● **What to work on**
Within the data that follows, how many lines contain the word "precedes"? Reply with only the number.

---------- Listed records

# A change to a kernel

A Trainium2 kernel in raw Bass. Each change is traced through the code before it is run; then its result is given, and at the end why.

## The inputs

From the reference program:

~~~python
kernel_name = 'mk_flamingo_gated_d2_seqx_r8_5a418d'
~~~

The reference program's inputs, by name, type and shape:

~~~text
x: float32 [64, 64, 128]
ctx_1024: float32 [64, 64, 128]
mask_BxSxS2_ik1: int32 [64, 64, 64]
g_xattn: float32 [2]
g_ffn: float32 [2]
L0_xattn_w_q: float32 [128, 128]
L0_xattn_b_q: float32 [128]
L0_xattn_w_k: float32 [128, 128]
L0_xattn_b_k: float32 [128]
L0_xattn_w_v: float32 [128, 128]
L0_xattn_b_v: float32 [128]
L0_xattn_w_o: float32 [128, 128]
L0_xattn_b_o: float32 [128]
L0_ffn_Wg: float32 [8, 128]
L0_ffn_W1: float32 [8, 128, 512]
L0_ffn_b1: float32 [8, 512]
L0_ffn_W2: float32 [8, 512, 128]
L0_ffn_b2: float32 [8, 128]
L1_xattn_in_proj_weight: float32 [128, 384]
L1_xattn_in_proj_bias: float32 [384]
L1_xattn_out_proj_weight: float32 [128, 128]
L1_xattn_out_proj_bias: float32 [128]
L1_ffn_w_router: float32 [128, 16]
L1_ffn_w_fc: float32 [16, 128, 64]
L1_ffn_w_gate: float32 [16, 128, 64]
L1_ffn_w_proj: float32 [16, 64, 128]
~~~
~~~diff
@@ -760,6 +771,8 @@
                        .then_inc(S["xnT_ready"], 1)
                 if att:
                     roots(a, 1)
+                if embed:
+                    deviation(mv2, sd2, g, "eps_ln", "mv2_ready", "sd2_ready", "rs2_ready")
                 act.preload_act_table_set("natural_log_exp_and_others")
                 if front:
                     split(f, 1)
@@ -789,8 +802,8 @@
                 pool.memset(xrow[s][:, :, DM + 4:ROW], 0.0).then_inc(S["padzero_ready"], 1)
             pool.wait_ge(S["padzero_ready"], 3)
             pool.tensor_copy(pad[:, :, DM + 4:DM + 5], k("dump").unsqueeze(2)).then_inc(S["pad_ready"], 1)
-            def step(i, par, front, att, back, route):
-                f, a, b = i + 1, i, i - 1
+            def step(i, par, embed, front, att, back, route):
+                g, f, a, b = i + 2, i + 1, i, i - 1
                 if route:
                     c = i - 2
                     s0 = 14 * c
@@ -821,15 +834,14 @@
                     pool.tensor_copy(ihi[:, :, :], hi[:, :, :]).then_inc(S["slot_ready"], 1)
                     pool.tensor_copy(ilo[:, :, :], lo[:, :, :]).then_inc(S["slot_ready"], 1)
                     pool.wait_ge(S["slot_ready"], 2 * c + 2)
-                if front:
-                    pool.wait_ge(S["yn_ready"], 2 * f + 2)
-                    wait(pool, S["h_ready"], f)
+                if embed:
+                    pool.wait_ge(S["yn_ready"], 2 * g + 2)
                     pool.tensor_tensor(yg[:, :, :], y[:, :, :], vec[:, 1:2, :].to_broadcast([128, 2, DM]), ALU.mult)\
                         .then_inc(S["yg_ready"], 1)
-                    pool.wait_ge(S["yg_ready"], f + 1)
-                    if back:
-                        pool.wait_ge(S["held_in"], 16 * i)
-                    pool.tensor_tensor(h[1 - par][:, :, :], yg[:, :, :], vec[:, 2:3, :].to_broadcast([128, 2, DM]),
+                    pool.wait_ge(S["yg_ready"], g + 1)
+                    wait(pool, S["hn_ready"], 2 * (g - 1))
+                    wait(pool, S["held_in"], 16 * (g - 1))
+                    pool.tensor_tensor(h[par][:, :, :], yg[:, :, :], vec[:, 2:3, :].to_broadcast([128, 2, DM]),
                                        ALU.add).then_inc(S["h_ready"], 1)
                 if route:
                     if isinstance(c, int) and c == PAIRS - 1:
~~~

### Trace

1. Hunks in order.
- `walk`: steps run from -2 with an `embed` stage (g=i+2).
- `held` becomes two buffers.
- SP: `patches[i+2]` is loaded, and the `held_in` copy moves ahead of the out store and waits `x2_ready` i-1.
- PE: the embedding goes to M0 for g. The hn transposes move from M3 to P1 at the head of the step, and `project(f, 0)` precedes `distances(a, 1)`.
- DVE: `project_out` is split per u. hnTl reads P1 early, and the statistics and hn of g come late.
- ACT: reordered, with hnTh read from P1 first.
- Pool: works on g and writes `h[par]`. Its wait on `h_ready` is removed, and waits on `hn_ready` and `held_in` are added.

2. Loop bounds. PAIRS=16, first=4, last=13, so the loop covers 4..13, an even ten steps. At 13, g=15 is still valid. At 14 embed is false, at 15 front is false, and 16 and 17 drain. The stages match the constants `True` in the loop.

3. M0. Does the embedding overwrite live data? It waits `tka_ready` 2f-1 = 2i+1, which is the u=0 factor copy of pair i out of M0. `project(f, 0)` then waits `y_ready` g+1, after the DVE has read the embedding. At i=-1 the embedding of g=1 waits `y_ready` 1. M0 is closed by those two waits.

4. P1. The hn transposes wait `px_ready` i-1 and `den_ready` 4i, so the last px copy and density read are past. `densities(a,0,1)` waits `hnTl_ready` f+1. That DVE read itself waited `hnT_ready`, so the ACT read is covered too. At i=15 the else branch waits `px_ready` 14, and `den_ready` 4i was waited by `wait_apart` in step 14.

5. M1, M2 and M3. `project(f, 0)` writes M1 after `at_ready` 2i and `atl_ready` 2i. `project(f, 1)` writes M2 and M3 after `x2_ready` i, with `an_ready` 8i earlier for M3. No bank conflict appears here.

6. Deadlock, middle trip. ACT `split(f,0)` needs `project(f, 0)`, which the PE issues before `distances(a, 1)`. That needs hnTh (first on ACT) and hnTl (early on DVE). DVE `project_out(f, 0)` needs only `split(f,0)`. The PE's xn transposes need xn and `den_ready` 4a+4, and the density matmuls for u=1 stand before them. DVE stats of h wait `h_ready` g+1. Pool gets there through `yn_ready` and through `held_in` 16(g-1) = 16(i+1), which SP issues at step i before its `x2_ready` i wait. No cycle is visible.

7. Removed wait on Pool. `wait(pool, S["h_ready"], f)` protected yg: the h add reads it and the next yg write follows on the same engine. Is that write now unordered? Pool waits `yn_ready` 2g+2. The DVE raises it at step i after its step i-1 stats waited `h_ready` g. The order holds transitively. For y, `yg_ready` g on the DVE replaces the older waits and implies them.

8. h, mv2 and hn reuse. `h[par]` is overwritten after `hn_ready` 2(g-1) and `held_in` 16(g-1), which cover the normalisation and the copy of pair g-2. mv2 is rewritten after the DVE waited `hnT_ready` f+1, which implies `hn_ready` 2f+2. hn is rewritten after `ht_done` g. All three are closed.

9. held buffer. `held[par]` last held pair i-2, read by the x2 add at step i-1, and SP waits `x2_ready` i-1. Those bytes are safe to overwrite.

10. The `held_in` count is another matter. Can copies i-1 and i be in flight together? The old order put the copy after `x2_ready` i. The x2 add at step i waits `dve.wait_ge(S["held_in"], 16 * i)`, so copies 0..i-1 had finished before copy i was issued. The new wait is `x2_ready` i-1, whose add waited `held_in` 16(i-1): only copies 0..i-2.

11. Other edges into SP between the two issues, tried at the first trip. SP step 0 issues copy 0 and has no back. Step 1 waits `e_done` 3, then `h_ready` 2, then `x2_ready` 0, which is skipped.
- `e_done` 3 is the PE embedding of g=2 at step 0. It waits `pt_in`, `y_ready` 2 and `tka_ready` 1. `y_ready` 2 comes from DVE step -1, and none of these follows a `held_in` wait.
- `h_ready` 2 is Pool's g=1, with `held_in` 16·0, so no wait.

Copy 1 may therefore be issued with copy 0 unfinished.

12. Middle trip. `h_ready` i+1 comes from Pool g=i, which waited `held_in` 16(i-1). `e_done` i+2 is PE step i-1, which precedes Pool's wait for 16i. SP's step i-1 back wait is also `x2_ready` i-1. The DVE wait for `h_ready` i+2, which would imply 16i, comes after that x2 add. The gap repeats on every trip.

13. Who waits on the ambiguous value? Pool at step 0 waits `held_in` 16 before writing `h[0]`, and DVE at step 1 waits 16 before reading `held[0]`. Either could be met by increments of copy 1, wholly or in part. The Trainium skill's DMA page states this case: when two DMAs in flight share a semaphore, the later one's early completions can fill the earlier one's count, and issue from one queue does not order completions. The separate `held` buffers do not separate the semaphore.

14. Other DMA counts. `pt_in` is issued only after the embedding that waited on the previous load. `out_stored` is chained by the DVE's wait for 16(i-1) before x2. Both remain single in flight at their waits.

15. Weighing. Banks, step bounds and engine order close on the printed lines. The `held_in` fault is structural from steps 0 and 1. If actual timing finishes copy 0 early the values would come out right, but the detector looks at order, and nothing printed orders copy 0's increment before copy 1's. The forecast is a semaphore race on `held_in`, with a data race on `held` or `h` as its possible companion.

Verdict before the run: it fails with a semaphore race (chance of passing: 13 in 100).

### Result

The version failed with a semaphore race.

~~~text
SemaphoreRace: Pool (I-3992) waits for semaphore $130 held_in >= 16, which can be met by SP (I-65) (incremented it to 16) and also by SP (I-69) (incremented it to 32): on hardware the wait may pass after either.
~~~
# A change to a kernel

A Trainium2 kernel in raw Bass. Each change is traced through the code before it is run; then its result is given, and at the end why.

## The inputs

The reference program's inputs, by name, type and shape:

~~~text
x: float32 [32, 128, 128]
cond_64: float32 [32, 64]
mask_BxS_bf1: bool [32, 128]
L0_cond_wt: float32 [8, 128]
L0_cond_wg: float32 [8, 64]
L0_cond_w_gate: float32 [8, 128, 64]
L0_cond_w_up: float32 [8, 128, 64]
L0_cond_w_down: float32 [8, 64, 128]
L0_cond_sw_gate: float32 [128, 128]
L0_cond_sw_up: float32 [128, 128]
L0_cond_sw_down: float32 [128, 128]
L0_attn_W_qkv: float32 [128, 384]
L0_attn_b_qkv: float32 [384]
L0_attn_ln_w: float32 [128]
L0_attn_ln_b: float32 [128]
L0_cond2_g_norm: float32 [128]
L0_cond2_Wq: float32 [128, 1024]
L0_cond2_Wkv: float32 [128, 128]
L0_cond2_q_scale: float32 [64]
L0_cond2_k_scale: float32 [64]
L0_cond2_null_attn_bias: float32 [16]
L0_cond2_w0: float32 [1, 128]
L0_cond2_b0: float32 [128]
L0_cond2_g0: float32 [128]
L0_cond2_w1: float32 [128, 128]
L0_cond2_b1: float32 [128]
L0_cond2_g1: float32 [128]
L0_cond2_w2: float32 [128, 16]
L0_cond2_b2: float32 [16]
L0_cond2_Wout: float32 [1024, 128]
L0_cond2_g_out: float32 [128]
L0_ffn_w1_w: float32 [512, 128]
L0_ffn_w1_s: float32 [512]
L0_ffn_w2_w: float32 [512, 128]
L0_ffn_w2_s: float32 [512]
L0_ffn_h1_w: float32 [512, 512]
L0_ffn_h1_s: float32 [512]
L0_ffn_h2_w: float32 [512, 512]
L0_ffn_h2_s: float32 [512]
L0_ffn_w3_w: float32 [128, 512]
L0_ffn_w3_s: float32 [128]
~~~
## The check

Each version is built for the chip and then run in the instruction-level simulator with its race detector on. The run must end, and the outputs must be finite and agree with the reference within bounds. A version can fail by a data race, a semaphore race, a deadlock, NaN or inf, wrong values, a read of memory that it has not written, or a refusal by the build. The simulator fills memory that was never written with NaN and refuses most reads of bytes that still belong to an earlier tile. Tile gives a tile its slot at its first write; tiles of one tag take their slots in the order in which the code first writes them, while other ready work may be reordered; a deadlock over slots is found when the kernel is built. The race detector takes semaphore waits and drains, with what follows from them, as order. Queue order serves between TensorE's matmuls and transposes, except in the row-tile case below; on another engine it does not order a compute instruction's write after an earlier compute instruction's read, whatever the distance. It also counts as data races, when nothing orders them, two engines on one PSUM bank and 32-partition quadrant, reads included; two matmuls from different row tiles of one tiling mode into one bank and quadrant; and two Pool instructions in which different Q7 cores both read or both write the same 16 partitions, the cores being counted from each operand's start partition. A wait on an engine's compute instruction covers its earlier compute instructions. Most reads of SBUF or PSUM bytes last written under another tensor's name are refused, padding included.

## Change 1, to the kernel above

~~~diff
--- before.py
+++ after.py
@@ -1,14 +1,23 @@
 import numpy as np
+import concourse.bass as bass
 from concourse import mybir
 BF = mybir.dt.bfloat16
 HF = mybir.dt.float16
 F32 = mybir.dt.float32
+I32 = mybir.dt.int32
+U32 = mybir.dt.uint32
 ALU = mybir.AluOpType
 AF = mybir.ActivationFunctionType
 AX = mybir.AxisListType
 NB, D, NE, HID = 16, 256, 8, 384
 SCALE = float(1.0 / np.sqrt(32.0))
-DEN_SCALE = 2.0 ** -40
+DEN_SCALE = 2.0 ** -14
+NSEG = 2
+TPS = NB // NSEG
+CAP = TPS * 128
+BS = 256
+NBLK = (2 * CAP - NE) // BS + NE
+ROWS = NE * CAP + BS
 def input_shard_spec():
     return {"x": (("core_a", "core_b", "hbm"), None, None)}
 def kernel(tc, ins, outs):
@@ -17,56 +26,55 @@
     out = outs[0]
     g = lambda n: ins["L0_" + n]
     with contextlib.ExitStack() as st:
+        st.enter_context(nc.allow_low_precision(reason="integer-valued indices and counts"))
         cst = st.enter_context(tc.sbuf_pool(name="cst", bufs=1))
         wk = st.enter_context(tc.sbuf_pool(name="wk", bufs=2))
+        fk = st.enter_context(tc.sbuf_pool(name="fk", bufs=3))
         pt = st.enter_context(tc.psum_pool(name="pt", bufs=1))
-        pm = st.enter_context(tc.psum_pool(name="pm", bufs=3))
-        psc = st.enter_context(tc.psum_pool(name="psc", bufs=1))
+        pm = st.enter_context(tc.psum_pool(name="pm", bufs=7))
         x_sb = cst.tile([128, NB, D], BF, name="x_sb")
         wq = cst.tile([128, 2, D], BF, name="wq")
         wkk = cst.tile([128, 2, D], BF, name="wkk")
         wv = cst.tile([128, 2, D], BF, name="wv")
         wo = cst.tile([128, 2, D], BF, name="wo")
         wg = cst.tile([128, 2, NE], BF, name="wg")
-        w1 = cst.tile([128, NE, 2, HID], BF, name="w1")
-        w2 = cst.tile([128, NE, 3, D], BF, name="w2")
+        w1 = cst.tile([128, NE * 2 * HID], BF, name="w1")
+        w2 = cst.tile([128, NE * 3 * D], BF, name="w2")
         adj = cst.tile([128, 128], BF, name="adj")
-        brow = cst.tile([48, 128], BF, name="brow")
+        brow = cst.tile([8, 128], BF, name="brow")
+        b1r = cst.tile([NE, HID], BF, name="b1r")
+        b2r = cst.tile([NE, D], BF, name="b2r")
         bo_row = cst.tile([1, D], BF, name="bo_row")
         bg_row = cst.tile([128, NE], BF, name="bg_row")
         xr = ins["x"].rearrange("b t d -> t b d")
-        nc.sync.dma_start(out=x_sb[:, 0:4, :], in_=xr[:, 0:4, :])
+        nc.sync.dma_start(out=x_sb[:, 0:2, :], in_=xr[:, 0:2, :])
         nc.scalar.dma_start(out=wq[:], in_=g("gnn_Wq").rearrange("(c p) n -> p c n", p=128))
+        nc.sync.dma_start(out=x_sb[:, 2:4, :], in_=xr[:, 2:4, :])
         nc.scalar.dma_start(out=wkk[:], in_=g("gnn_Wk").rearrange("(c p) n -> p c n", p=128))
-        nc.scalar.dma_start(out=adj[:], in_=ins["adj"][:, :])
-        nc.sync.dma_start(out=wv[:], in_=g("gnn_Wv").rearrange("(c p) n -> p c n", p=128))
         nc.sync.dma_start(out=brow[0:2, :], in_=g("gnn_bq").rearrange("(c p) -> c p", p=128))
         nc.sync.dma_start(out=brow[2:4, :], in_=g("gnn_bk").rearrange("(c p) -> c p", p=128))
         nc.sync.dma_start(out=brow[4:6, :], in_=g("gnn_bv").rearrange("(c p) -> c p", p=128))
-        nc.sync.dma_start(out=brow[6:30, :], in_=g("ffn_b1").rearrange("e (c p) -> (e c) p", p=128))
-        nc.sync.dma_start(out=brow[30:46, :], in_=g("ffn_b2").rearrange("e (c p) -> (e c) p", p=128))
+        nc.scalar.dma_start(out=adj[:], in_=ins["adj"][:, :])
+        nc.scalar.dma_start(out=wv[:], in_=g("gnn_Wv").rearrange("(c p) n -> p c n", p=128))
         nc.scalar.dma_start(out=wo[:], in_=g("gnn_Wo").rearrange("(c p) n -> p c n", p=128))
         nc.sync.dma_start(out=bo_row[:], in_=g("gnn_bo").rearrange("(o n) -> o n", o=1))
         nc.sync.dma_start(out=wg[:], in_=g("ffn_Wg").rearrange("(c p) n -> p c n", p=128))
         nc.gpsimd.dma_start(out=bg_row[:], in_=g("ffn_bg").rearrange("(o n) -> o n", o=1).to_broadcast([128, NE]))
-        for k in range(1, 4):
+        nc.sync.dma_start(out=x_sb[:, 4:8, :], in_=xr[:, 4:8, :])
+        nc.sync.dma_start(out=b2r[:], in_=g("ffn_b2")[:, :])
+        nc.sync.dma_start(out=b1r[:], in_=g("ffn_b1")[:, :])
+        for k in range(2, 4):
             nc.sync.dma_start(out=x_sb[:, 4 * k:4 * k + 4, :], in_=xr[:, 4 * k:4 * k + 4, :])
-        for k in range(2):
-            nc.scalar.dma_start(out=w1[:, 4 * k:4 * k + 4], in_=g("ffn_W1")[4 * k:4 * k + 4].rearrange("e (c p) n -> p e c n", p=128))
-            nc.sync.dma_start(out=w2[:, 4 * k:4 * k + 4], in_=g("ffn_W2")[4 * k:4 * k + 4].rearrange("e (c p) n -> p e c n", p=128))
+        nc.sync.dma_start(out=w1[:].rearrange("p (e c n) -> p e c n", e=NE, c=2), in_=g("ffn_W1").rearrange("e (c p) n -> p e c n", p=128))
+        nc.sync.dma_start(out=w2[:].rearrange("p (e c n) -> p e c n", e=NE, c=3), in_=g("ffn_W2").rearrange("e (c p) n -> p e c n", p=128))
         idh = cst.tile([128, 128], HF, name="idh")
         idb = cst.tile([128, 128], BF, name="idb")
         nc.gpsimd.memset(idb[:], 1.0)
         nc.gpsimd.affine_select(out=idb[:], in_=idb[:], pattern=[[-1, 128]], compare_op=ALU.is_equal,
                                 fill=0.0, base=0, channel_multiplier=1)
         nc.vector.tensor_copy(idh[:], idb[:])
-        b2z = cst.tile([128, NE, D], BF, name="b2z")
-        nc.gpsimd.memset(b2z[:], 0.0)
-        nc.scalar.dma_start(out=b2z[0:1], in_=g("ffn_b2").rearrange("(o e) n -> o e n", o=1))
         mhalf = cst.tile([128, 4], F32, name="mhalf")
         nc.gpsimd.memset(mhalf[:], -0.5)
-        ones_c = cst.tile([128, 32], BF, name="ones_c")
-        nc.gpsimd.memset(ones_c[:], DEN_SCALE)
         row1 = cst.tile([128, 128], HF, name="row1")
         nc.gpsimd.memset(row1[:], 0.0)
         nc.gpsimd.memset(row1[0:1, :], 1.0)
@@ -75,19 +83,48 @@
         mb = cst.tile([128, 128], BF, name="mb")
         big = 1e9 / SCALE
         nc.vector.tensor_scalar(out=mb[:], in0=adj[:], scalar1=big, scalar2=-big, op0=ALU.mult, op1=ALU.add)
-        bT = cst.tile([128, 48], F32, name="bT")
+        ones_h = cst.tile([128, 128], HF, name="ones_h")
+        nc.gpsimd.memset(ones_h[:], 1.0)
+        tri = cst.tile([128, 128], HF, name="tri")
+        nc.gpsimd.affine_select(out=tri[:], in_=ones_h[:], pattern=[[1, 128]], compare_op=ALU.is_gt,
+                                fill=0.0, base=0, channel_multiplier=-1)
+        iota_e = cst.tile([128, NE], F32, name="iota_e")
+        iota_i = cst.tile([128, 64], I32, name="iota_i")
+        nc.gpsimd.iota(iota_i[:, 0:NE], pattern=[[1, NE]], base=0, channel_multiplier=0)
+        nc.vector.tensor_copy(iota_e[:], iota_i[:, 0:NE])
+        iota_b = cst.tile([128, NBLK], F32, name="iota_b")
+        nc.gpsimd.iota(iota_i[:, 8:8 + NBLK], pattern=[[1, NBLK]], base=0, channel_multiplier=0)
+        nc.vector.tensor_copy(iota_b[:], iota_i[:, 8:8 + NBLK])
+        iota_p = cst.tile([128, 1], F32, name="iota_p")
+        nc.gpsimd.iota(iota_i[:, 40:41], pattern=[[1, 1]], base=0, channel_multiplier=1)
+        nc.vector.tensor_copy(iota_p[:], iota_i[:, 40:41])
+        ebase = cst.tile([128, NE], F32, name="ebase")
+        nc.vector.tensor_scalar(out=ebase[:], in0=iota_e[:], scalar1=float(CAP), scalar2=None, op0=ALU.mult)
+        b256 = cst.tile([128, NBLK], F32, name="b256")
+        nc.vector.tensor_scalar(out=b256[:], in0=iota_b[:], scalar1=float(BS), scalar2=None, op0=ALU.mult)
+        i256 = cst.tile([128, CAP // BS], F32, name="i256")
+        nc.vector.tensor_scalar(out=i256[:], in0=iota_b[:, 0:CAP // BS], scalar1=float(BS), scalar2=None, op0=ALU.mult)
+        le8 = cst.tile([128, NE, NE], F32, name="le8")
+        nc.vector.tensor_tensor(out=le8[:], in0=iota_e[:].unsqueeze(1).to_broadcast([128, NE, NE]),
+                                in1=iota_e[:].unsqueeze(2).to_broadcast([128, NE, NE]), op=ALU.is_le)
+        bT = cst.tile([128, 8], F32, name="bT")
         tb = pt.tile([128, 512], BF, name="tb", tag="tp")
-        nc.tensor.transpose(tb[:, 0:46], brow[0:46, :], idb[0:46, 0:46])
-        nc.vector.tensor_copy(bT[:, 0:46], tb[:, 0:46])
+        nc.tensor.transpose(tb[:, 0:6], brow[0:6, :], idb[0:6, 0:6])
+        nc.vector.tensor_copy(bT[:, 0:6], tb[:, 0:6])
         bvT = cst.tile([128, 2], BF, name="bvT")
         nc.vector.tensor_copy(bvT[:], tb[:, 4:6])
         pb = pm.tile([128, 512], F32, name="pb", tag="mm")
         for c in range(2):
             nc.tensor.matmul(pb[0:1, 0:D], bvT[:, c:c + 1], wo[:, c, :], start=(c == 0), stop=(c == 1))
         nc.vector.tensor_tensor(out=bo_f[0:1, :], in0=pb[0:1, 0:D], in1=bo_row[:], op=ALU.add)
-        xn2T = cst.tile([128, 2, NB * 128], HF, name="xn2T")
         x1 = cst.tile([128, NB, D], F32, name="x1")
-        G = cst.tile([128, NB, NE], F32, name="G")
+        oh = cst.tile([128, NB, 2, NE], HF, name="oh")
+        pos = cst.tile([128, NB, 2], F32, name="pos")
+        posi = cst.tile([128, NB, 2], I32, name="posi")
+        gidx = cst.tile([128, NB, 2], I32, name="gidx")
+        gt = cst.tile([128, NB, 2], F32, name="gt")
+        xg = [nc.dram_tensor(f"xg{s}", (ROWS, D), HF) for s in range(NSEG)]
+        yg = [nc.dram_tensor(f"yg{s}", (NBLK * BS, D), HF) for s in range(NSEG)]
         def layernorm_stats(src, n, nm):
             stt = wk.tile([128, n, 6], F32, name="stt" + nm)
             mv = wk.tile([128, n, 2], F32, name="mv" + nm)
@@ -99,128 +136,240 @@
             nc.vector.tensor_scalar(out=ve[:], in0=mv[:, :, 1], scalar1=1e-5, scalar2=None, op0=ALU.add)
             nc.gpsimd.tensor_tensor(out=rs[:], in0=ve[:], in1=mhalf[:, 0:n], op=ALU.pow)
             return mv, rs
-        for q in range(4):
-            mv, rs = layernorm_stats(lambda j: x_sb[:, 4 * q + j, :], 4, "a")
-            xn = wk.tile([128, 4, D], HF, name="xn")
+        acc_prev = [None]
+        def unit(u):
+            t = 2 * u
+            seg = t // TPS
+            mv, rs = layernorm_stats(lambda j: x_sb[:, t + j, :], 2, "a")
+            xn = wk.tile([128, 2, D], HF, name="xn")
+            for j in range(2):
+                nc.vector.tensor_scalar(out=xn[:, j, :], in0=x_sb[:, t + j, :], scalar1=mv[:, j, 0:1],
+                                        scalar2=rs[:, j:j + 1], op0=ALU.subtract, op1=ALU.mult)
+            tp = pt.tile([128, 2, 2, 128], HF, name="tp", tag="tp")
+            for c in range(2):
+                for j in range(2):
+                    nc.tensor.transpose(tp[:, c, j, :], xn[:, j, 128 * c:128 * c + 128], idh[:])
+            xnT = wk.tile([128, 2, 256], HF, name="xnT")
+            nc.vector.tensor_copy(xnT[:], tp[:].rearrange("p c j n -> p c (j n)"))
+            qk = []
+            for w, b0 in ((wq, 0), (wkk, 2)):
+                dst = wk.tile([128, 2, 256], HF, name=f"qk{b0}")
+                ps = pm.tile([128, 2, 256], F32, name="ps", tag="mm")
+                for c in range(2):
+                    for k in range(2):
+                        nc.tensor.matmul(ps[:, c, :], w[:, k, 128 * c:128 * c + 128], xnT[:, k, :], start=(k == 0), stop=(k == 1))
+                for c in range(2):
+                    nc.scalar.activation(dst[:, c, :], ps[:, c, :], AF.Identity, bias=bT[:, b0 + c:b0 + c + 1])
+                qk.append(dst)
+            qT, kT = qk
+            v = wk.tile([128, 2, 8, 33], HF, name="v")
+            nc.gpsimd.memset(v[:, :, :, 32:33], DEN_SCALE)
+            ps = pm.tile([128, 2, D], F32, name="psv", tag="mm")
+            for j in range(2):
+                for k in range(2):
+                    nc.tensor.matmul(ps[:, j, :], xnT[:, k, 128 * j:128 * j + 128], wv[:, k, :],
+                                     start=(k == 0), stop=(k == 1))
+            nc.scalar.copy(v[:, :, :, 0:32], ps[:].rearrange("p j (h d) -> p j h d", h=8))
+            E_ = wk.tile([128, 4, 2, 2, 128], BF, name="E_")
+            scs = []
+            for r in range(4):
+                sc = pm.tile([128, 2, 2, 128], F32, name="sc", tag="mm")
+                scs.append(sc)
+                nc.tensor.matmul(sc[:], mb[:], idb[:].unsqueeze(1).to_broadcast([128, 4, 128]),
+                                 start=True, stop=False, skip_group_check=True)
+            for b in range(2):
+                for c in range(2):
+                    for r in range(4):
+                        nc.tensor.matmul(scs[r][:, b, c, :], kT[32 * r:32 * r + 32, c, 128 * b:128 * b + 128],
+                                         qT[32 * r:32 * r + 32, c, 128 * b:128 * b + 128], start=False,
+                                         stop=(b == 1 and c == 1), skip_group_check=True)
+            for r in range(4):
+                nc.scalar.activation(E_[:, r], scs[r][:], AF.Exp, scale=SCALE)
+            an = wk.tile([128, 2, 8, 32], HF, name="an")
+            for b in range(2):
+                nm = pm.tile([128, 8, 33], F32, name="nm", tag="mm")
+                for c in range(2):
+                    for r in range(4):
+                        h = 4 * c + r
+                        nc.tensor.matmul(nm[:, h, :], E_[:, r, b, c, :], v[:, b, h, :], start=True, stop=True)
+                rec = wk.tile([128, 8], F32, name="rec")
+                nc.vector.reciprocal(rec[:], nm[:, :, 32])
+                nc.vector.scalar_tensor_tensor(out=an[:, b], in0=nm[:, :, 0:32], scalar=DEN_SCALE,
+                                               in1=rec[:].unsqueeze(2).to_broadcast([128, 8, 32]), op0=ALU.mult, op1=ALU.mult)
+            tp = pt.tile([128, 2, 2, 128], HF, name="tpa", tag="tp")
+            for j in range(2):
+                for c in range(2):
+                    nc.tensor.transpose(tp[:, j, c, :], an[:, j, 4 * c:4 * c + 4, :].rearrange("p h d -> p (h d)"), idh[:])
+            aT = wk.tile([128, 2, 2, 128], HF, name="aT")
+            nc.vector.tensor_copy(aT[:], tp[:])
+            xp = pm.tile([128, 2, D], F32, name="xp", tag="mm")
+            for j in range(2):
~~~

--------------------

● **Solution below**
2